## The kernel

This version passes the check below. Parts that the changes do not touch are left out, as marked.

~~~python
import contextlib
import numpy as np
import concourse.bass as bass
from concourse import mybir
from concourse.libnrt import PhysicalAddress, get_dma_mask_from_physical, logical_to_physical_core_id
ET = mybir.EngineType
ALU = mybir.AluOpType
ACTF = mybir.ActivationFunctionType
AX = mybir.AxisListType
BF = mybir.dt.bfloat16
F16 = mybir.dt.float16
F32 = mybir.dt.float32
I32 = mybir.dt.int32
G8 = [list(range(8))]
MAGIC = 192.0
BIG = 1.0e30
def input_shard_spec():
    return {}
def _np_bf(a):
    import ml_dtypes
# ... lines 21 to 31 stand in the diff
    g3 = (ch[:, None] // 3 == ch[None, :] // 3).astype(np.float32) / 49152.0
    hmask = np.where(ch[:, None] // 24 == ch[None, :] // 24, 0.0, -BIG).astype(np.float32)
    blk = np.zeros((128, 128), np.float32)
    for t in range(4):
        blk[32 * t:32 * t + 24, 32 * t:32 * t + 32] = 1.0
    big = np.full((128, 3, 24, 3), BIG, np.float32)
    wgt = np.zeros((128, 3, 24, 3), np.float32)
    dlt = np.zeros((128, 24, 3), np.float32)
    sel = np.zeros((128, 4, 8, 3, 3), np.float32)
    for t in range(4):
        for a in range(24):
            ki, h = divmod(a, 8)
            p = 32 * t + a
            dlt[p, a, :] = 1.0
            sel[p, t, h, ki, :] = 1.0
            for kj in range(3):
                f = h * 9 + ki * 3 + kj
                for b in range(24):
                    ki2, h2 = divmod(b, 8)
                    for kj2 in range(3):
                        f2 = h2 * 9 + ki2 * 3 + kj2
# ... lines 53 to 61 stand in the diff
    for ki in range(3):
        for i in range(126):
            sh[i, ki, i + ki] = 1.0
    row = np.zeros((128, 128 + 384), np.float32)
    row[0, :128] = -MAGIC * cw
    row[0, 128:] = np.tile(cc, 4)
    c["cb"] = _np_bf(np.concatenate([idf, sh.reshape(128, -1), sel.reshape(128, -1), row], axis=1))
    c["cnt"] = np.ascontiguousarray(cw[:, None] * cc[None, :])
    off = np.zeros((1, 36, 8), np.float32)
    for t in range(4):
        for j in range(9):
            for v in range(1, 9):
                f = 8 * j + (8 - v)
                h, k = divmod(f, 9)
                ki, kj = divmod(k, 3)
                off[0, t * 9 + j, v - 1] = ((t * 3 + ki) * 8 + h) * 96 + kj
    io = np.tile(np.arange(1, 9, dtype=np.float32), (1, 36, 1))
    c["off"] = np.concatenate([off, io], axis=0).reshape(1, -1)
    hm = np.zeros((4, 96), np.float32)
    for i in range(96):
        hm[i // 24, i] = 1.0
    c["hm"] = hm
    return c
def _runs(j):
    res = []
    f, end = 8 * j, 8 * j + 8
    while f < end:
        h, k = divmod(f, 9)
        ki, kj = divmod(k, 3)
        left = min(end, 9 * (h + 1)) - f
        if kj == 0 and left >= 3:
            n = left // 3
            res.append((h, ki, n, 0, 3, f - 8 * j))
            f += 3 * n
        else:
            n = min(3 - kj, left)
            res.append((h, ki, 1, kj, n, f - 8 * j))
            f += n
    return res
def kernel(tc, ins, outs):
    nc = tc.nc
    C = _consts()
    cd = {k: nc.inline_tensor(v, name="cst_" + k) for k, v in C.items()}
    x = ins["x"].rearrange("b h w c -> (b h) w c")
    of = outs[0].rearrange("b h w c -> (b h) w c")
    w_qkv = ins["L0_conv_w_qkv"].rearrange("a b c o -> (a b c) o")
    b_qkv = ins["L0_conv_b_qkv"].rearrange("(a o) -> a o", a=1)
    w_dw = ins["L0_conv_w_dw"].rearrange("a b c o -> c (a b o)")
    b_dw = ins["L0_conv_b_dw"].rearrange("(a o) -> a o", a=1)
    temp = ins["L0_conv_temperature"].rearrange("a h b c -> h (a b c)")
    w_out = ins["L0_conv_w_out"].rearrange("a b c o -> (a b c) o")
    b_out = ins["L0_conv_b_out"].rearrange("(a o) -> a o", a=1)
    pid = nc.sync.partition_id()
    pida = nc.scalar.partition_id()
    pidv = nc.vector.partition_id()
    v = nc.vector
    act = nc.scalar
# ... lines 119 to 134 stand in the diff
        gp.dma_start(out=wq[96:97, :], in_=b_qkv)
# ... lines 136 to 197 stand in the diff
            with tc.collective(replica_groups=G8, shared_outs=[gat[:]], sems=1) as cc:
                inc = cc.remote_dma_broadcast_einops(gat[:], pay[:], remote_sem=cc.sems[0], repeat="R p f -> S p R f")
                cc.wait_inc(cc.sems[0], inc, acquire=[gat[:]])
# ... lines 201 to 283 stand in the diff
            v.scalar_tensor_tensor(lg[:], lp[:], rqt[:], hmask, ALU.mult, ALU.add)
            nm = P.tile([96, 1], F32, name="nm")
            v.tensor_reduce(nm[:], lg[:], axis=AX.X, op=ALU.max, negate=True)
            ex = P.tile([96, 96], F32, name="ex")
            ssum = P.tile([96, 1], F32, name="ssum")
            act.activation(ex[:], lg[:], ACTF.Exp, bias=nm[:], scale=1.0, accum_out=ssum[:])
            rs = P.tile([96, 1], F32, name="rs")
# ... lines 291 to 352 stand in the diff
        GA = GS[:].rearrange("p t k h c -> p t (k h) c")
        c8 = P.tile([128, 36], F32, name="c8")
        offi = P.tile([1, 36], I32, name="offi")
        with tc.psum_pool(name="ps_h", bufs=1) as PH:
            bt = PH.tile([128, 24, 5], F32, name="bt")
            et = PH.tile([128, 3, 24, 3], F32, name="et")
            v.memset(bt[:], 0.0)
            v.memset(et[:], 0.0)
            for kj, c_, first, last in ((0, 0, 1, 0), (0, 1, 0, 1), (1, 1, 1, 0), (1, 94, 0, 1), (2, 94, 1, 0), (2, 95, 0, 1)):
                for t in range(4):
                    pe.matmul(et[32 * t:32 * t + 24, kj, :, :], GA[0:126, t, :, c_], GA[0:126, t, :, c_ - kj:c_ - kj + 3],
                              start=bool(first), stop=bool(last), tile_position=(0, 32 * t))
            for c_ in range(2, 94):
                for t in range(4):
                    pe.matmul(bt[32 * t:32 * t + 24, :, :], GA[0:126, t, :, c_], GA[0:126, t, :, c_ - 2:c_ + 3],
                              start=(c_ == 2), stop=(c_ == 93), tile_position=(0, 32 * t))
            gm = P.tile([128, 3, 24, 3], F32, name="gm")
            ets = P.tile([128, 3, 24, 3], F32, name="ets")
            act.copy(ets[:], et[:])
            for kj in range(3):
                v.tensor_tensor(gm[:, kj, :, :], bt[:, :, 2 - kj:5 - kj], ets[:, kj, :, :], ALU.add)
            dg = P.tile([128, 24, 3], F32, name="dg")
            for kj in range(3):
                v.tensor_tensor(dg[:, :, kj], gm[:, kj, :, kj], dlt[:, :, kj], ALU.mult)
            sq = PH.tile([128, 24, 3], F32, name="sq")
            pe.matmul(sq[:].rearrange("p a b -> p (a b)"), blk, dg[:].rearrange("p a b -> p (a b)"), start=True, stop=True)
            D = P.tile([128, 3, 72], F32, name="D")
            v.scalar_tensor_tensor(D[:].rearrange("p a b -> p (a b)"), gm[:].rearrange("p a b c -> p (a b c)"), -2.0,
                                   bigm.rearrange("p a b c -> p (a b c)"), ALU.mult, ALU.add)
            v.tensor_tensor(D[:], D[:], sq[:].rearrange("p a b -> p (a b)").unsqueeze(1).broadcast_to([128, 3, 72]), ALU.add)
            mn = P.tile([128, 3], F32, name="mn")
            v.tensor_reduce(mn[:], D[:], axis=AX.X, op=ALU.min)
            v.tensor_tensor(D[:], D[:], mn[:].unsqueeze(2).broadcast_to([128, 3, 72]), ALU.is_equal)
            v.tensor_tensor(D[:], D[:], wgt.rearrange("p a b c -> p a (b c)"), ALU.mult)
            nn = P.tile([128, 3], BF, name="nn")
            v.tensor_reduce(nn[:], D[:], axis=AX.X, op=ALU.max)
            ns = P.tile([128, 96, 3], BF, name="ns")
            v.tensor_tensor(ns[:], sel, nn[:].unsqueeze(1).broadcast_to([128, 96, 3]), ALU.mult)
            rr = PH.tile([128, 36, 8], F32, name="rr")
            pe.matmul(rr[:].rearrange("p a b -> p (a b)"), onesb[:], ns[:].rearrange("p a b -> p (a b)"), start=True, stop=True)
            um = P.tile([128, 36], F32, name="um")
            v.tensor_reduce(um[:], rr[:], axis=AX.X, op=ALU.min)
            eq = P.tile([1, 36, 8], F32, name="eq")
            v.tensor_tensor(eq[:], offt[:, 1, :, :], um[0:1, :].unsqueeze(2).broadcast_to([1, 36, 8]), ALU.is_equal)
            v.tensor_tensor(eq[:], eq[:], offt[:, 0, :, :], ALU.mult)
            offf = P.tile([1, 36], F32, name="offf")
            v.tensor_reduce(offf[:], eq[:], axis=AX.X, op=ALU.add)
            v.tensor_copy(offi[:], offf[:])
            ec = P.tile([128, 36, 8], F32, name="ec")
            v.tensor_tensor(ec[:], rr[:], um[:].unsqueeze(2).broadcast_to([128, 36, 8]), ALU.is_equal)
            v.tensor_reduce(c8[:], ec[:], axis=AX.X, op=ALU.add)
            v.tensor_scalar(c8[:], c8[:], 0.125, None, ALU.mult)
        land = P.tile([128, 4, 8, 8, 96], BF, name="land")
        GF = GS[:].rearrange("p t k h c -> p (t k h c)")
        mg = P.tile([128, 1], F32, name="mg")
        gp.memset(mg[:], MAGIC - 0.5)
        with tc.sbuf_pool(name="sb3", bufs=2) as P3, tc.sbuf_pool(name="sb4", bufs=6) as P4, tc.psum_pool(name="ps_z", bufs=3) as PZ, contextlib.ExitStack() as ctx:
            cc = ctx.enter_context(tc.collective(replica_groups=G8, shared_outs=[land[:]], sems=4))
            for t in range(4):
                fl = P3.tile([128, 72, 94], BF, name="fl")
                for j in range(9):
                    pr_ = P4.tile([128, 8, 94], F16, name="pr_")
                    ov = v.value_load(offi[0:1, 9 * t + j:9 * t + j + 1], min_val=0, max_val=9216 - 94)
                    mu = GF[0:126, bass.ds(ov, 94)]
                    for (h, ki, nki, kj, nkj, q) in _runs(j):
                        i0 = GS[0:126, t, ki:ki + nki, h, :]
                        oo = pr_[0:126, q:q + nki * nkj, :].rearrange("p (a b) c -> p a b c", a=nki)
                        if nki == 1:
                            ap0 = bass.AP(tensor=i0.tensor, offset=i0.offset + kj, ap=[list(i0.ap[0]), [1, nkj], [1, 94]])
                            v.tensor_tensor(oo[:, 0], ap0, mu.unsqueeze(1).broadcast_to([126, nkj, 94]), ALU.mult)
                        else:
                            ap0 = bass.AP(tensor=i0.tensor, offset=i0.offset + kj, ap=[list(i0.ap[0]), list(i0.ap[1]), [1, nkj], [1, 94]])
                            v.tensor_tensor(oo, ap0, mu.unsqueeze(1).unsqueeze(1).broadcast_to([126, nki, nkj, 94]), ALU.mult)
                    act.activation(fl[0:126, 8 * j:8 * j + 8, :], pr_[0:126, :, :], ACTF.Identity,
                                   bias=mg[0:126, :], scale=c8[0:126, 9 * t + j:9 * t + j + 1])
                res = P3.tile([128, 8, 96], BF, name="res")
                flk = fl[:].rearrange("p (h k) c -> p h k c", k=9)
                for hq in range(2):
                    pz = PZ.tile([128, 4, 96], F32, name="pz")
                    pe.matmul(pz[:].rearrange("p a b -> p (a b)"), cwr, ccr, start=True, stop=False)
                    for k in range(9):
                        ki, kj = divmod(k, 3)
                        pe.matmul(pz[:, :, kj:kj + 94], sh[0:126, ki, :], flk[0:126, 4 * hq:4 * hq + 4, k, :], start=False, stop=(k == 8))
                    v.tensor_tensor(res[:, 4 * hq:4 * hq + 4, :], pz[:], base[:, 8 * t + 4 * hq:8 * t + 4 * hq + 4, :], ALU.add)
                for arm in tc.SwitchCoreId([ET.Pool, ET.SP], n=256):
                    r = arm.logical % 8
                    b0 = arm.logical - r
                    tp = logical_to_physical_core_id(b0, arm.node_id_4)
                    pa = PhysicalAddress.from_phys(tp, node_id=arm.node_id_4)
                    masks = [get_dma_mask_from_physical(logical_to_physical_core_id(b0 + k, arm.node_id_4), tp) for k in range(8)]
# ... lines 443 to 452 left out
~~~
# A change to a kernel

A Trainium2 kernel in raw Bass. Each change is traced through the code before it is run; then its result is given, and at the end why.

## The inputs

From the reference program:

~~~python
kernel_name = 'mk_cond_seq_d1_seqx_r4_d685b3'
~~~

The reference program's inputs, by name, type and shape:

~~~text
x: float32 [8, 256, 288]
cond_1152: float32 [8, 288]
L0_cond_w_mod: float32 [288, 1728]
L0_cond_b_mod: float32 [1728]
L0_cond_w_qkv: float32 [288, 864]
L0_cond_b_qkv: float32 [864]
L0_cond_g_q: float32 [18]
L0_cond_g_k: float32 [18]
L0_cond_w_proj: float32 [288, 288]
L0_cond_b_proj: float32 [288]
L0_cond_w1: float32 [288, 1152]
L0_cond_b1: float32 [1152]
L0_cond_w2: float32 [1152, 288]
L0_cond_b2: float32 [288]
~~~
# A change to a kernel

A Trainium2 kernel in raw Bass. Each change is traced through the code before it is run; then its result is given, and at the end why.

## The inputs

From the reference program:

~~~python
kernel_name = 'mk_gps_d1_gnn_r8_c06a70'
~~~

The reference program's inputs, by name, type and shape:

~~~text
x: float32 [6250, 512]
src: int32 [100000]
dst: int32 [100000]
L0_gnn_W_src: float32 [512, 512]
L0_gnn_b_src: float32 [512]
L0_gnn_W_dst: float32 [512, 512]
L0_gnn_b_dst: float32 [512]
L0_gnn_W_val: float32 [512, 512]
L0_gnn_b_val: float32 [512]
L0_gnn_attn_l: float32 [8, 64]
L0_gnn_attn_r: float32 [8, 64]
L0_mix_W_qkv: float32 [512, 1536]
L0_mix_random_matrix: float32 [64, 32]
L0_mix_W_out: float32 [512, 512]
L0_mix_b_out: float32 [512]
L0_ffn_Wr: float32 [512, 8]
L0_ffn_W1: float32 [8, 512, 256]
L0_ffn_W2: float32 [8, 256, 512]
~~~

____________

WORK REQUIRED =
Nothing but the exact lines from the start of the material through the line holding "I32 = mybir.dt.int32", both included, belongs in the answer.

RESPONSE TO THE EXERCISE =
## The kernel

This version passes the check below. Parts that the changes do not touch are left out, as marked.

~~~python
import contextlib
import numpy as np
import concourse.bass as bass
from concourse import mybir
from concourse.libnrt import PhysicalAddress, get_dma_mask_from_physical, logical_to_physical_core_id
ET = mybir.EngineType
ALU = mybir.AluOpType
ACTF = mybir.ActivationFunctionType
AX = mybir.AxisListType
BF = mybir.dt.bfloat16
F16 = mybir.dt.float16
F32 = mybir.dt.float32
I32 = mybir.dt.int32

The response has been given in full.